General Babangida left office almost thirty years ago. He might not have succeeded in imposing himself as a civilianized president. But his imprimatur could be found in Nigeria’s post-military imperial presidency in all its Ottoman complexities and contradictions. When in a moment of political epiphany, the general decided to assume the title of military president, he was already offering a template and organogram for Nigeria’s post-military rule, irrespective of whether he was there or not.
We may no longer have a military president. But we have a militarized presidency whose wide untrammelled powers loom so large that it predisposes the holder to despotic whims and caprices which fuel delusions of divine immunity and the impunity that cohabits with it.
One of Babangida’s military predecessors who became his civilian successor also tried his hand at self-succession while another was only recently thwarted by superior forces in his bid to impose his successor on his party. Yet these were the same people who had accused Babangida of playing politics with everything and of deficit of honour and integrity.

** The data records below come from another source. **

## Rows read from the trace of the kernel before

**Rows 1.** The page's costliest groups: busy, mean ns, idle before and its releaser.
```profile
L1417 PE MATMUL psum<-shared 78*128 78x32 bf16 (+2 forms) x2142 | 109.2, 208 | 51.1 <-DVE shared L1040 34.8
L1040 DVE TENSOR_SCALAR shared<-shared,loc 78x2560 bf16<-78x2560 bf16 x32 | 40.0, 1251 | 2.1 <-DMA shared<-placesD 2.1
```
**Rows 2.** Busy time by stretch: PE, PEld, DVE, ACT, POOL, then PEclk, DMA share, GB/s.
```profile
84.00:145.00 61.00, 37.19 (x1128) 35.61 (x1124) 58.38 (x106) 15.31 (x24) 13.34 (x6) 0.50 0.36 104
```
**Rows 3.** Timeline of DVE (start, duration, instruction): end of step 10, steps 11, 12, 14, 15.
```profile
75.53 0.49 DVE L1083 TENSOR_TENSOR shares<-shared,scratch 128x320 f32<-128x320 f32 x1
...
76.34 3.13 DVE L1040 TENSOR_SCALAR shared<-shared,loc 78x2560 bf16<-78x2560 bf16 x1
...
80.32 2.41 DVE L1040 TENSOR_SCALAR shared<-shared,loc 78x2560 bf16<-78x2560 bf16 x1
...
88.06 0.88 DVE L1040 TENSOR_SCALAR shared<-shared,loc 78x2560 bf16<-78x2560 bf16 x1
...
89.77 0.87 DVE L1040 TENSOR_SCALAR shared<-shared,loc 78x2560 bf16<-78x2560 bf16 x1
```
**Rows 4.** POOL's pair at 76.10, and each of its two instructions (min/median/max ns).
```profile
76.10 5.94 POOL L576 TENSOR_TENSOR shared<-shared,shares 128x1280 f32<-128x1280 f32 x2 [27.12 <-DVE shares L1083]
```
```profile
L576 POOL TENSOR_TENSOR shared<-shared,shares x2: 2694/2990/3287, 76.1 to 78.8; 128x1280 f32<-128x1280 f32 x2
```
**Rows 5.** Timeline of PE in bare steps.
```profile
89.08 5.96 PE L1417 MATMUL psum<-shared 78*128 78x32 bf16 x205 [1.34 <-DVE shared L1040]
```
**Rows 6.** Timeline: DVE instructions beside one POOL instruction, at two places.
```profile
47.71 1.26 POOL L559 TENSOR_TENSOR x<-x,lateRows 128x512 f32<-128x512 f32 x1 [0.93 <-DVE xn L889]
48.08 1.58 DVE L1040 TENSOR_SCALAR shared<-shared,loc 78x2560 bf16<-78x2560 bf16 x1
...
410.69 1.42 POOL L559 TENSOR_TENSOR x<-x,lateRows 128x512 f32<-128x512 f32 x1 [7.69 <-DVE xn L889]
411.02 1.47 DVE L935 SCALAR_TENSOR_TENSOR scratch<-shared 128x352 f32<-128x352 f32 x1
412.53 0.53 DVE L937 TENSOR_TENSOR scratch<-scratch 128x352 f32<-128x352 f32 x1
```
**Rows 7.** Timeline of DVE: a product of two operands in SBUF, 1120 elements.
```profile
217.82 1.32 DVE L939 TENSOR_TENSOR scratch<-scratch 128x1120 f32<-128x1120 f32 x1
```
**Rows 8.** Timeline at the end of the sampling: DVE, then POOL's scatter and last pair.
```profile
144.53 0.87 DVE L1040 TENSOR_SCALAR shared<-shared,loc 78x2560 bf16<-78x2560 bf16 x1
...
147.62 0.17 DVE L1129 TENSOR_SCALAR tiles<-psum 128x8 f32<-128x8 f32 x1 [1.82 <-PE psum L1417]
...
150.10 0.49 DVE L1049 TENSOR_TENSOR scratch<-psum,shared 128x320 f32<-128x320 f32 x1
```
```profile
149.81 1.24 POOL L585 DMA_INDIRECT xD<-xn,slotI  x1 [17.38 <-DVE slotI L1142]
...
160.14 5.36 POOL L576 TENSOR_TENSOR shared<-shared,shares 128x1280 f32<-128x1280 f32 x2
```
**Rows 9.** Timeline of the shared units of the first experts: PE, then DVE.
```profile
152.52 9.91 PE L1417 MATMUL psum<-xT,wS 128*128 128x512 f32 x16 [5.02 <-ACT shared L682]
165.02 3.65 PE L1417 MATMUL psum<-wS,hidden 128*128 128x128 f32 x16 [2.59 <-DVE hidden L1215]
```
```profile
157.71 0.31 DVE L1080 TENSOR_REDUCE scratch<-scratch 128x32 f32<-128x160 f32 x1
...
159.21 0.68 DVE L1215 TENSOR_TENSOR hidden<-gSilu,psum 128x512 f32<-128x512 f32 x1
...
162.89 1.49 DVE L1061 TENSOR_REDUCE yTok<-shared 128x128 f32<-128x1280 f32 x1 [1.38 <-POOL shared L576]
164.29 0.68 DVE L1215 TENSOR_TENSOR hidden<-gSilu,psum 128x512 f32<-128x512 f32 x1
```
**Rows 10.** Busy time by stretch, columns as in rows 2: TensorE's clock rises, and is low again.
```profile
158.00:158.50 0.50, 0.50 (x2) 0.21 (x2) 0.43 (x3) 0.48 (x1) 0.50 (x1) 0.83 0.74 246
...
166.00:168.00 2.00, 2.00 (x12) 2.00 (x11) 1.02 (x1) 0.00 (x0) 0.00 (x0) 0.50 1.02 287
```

One of the lessons to be learnt from this is that annulment and its twin evil of self-succession either directly or by more oblique manipulation of the political process is as much a function of dominant personality and hegemonic politics as it is of extant political structure and environmental culture. Democracy is never given or granted on mere verbal request.
As the political landscape transforms, direct annulment is replaced by the abolition of the electorate, the centrality of the selectorate and the rise of the judiciary as the ultimate vote counter and electoral umpire until the nation is roused from its historic slumber.
Almost three decades after the historic annulment, the sky appears to be darkening once again and the auguries filled with fear and foreboding. Something nasty is hanging in the air. Despite the vast differences in circumstances and actors, there is something about this conjuncture eerily reminiscent of the period leading to democratic meltdown. The unruly political mob has arrived at the table once again.
As it ever so happens in human societies in the grip of a fundamental rupture, the formal outlet of politics can no longer contain its turbulent contents. The annulment was the ultimate outburst of the hegemonic politics of permanent domination which could no longer be bottled within the context of Babangida’s state-party parastatal politics of succession or self-succession.
Dear readers, the piece you are about to read was written about four weeks before the annulment. The stocky general from Minna was still standing and grandstanding. But it was obvious to the discerning that his transition programme had all but unravelled and what remained to be worked out were the terms of his own dismissal and how the nation would pick up the pieces from that point on. It was to lead to another five-year wild goose change which would consume Abacha and the entire military establishment.
When the piece was published, The News magazine was summarily proscribed and its staff hounded on the streets of Lagos. But shortly thereafter, General Babangida himself beat a hasty retreat from what would have been a violent denouement. The parade ground dismissal was a joyless and soulless affair; a state obituary disguised out as a pulling out parade.
It was a mournful anti-climax and Babangida had barely left the stadium for his Minna Hilltop redoubt before the fierce fireworks of real succession commenced. Eight years earlier, this writer had heralded General Babangida’s momentous arrival on the scene with the prologue, The Loneliness of the Long Distance Runner (Published in Newswatch, October, 1985). Now, he was being quietly ushered out in the chilly solitude of the marathon runner who had finally outpaced himself.